第12話 川野陽介Ⅱ

「あっ、うん」


 本当は、状況を説明して欲しかったが、律希の、触れるな、といった空気の強さを感じて、紗奈も陽介に話を合わせる。


「あの……SIX STORYについて教えて欲しいの」


「SIX STORY? ずいぶんアバウトだな。特にどんな事?」


 何と言えばいいのか分からなくて、紗奈は無意識に律希を見る。すると、その視線を感じ取った彼はいつもと変わらない口調で説明を始めた。


「あまり詳しくはお話出来ないのですが、ある事件にSIX STORYが関係しているかもしれないんです」


「それは……加害者と被害者どっちで?」


 兄の反応に、紗奈は思わず口を挟む。


「加害者な心当たりあるの?」


 すると陽介は曖昧に、


「まあ、商売だし」


 と答える。

 そのやり取りは気にせずに律希は続けた。


「多分被害者サイドです。……犯人の心当たりとか、恨まれているかもしれない的な話はありますか?」


 陽介は即答で答えた。


「無いですね」


「そうだよね、SIX STORYは良心的な会社だし……」


 紗奈が少し安心したところで、陽介が首を振った。


「違うよ。心当たりがありすぎて絞れないって所かな」


「えっ?」


 紗奈が驚くと、陽介は笑って


「仕方ないよ。そりゃ商売だから」


 と言う。

 紗奈は思わず溜息をついた。


「そうゆう事じゃ無くて。
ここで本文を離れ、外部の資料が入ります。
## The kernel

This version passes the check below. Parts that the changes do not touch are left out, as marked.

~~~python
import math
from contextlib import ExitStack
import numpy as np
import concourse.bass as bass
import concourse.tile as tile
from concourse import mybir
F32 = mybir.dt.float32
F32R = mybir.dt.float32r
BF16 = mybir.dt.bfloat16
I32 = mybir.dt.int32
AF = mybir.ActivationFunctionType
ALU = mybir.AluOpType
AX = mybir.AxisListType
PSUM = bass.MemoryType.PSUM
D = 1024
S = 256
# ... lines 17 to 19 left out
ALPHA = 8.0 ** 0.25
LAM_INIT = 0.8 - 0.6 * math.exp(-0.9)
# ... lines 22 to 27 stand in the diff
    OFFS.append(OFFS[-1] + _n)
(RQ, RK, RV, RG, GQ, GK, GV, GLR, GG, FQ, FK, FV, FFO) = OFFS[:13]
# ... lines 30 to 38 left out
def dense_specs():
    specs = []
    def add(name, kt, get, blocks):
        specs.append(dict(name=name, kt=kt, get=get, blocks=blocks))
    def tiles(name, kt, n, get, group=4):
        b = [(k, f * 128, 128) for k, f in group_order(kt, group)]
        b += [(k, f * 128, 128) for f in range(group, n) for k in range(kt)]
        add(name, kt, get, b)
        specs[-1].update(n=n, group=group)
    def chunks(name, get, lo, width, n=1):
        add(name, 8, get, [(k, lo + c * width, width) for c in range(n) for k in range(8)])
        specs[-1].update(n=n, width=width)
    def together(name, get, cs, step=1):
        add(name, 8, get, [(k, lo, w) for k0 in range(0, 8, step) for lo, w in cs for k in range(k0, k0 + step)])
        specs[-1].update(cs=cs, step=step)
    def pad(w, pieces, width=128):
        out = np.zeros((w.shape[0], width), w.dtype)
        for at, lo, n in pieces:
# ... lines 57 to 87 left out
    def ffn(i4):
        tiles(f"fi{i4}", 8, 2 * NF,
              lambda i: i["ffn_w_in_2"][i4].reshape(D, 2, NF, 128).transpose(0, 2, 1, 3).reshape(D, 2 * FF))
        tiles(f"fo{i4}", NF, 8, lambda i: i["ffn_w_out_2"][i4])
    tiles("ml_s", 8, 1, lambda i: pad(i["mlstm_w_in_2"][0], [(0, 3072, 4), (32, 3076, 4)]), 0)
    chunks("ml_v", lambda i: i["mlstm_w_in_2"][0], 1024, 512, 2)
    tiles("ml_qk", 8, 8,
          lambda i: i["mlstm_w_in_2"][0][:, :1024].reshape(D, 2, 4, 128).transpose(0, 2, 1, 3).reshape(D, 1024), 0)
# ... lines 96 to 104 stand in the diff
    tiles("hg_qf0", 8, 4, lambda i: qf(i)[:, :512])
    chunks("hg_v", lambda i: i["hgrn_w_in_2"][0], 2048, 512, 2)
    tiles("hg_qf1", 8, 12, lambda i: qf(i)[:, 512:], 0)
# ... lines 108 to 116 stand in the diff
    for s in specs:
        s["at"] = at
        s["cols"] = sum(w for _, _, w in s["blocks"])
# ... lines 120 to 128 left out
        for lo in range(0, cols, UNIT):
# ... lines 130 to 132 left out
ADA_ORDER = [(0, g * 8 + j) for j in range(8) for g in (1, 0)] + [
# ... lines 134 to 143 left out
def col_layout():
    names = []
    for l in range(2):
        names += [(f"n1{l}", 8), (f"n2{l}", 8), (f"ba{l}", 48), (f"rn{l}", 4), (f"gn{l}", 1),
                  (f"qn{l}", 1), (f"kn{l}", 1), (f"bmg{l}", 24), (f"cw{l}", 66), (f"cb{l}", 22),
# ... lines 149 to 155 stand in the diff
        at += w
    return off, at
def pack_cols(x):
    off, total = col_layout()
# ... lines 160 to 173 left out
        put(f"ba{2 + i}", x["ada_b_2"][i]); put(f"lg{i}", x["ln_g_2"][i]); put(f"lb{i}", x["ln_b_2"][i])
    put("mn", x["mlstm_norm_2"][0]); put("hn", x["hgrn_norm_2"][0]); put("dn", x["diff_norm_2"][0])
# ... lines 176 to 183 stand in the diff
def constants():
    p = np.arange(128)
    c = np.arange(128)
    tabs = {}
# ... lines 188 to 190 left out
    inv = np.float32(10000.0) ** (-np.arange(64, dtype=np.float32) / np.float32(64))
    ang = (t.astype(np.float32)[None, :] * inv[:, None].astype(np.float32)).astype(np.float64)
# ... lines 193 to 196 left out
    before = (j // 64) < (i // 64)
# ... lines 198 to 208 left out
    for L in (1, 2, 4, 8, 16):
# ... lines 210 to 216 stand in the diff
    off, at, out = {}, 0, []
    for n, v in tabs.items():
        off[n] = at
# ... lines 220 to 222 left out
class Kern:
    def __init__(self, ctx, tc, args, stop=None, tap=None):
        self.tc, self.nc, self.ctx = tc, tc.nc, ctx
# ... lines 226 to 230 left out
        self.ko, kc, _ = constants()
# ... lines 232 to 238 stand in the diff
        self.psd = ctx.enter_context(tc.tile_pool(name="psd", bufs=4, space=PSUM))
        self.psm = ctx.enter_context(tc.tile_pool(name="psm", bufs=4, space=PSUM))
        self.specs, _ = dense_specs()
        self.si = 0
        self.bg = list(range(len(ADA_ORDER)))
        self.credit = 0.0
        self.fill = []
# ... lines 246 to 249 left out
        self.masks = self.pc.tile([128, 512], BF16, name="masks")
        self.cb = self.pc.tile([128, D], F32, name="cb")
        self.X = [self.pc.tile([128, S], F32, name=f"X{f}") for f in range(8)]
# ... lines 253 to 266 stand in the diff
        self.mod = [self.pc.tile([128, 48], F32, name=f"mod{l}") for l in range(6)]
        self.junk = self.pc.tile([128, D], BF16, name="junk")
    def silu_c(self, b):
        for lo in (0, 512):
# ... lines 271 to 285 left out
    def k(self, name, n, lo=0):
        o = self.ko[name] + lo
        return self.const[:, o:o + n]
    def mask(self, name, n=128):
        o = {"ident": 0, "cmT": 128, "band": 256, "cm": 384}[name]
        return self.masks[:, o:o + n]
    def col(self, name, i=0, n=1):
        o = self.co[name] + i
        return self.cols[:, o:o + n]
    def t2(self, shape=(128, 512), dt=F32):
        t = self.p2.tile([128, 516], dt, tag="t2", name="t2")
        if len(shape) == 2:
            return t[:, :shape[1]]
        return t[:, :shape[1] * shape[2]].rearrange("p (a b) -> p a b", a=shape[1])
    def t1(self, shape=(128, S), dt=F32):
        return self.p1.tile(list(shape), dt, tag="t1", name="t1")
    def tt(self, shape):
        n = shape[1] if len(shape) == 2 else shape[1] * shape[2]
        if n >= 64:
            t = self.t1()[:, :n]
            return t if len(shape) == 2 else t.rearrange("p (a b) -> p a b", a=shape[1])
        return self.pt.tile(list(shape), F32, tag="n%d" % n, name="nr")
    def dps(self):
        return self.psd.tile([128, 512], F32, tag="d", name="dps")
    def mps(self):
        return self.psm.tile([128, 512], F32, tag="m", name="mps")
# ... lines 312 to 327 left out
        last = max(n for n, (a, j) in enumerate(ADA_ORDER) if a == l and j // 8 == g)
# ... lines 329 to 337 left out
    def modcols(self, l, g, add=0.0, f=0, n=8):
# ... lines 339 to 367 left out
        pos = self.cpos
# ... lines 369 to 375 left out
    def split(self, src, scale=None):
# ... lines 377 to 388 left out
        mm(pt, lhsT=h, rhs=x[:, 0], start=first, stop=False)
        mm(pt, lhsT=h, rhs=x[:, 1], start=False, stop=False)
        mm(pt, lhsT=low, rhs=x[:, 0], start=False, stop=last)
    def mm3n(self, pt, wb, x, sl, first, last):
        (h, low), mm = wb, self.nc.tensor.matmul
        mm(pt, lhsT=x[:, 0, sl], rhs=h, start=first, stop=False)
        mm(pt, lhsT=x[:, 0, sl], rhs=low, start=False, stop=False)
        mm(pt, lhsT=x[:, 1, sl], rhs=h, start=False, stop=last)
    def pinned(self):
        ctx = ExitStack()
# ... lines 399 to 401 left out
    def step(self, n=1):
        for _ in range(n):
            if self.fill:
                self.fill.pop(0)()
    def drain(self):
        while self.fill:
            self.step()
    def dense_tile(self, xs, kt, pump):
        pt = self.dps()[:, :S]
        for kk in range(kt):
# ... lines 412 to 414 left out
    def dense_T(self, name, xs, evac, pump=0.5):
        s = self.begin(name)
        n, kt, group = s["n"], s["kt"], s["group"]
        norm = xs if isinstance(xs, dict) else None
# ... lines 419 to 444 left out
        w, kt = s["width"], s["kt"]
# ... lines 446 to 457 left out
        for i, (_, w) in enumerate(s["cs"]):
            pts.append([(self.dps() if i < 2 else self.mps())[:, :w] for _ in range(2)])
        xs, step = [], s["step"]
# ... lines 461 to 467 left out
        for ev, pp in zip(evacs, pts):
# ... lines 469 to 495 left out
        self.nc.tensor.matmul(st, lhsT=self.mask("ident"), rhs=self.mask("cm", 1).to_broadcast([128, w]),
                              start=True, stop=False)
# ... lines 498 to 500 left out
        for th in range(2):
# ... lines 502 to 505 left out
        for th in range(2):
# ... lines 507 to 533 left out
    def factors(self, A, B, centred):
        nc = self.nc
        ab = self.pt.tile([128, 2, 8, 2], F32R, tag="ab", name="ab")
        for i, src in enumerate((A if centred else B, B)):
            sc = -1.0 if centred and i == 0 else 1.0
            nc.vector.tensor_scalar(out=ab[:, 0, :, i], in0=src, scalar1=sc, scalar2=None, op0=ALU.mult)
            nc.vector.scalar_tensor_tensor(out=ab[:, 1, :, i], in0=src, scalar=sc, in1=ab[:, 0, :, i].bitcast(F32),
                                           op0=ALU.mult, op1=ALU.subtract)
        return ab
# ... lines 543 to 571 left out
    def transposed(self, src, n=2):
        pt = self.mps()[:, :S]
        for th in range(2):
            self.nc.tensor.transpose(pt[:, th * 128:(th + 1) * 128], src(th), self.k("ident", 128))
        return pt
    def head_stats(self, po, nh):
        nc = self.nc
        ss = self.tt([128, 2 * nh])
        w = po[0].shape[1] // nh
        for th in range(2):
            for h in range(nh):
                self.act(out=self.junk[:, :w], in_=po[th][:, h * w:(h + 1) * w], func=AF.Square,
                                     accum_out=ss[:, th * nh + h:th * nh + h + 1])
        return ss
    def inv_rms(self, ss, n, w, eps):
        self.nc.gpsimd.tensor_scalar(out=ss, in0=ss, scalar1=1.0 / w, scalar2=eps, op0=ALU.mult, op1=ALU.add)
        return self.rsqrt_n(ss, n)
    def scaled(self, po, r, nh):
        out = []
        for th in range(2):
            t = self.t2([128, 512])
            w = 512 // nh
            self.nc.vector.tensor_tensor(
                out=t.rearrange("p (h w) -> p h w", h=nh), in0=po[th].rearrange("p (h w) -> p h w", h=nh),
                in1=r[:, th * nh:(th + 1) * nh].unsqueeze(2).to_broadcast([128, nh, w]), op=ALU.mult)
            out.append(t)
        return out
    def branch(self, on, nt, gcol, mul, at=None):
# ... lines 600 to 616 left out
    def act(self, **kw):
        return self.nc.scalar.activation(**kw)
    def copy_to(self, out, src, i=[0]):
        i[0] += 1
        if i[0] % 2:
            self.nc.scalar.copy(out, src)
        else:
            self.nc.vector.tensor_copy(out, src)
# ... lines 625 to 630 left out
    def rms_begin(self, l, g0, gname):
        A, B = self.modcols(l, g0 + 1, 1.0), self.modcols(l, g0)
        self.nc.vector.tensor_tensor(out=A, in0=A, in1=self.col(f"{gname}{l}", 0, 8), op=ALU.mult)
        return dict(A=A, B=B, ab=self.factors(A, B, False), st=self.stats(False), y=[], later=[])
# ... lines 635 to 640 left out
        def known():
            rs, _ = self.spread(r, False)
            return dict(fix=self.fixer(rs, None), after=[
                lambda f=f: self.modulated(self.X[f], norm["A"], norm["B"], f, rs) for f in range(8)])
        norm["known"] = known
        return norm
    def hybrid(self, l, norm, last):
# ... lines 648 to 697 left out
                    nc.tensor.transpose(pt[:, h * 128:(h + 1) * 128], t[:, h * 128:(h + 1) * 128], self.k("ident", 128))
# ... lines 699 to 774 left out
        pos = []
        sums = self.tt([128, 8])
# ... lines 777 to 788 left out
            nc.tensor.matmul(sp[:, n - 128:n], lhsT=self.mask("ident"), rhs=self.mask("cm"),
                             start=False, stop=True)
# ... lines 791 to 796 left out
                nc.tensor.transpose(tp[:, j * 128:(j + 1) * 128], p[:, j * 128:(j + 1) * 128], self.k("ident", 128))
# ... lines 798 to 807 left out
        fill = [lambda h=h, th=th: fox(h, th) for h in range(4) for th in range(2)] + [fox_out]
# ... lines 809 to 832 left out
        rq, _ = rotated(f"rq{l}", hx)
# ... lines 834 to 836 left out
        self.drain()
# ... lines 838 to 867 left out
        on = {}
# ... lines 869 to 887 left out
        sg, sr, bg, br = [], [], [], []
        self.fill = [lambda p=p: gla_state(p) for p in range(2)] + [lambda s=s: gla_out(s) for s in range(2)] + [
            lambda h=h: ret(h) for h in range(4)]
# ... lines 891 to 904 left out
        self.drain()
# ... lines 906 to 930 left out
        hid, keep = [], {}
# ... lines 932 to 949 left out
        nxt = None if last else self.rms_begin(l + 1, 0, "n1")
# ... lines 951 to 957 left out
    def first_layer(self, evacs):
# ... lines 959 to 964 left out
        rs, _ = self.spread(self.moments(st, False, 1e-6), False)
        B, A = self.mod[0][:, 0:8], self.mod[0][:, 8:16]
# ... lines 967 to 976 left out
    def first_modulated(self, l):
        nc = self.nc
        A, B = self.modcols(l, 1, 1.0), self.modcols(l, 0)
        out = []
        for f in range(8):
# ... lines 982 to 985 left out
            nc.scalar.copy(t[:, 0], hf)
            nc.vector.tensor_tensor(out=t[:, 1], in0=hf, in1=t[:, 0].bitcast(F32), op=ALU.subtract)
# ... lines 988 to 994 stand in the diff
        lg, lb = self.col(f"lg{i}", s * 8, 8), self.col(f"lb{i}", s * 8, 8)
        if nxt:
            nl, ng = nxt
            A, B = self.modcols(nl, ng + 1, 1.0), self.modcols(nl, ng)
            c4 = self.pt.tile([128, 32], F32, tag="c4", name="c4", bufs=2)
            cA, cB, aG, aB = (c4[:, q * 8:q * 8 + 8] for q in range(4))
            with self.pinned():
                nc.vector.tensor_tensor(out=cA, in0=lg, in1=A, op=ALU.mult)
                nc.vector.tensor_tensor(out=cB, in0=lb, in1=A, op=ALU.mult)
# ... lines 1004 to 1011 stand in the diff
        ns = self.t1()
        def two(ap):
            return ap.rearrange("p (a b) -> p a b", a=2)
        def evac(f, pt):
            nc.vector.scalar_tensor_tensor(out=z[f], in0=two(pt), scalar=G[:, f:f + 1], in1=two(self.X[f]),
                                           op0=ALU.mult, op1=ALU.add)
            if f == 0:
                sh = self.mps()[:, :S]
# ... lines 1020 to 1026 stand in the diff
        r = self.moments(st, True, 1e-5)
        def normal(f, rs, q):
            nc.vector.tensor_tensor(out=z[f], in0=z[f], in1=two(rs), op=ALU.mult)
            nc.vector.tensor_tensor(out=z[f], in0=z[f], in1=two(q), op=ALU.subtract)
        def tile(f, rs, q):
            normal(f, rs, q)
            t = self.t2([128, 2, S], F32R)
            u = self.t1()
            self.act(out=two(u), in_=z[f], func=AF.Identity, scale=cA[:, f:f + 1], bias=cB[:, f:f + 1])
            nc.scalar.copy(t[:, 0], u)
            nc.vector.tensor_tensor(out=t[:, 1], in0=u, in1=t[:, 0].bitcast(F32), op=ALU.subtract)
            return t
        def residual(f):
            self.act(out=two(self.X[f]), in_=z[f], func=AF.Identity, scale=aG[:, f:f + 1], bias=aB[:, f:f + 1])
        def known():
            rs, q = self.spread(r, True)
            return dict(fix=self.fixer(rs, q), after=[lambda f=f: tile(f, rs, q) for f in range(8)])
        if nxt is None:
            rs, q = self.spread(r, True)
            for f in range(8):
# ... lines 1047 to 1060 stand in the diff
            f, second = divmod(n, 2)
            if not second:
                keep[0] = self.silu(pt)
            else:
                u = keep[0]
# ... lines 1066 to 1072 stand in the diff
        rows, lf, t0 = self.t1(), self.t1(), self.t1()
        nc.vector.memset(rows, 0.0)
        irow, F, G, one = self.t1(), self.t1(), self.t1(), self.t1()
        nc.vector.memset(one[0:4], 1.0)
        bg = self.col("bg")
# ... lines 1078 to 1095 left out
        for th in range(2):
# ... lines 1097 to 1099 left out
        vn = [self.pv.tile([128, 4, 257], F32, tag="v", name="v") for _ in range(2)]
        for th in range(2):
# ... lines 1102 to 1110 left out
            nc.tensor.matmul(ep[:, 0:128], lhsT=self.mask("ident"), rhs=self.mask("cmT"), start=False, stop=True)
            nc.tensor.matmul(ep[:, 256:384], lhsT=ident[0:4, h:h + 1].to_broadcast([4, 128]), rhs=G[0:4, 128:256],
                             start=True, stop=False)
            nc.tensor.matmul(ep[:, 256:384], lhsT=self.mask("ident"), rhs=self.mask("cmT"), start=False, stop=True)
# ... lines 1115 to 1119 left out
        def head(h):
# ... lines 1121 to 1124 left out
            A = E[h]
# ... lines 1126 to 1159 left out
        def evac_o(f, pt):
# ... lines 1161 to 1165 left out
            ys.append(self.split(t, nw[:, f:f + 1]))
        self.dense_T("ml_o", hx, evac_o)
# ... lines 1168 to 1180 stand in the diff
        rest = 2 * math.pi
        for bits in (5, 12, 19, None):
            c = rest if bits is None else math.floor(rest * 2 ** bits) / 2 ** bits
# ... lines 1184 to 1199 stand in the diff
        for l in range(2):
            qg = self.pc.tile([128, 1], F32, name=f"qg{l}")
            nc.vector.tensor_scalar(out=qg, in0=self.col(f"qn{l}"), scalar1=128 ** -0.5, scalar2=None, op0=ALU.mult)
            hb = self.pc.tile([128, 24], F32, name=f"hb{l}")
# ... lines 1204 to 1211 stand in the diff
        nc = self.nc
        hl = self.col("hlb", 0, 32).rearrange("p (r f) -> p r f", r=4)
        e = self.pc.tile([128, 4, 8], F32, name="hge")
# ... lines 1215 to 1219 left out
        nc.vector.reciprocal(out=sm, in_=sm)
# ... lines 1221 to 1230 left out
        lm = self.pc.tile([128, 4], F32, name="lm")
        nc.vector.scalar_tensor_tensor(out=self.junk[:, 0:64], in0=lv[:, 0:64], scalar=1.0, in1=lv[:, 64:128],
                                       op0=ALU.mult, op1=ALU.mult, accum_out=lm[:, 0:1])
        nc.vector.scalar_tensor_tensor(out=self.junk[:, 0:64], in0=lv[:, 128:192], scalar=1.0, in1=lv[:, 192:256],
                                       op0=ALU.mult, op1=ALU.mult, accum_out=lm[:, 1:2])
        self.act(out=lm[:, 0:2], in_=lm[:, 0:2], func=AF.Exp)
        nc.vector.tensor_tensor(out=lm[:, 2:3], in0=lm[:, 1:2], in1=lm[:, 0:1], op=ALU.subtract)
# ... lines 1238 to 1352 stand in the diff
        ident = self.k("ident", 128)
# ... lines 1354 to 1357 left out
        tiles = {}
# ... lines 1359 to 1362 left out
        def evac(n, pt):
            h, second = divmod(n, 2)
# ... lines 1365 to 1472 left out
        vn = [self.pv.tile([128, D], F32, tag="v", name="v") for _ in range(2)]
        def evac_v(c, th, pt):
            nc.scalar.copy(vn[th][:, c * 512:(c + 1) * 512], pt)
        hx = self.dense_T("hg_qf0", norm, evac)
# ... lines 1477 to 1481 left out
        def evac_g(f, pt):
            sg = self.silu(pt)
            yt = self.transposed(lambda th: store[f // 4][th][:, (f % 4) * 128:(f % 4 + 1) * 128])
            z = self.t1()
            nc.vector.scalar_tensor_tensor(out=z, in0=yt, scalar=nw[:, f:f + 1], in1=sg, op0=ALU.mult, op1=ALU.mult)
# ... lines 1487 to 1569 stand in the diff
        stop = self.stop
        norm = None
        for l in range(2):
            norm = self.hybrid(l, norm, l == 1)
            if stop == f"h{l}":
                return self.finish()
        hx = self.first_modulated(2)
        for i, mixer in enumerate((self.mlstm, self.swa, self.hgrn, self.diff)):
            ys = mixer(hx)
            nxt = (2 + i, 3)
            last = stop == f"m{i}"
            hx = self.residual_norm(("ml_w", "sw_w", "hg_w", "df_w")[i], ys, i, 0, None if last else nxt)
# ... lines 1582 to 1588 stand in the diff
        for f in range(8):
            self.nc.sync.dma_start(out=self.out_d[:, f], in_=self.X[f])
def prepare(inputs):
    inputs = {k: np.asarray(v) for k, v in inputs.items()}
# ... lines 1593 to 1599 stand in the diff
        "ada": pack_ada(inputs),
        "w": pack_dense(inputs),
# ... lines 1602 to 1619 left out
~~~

陽兄真面目に答えて」


「真面目に、ね……」


 そう呟いて、陽介は笑顔を消した。さっきとは打って変わって真剣に考え込んでから、陽介は律希に聞いた。


「それはさ、個人? それとも大きめの組織かなんかかな?」


「まだ分かりません。どちらも伺えると助かります」


「分かった」


 陽介はそこで、紗奈と律希に席に座るよう促した。そして自分のパソコンを開いて、いくつかの社名などを打ち込む。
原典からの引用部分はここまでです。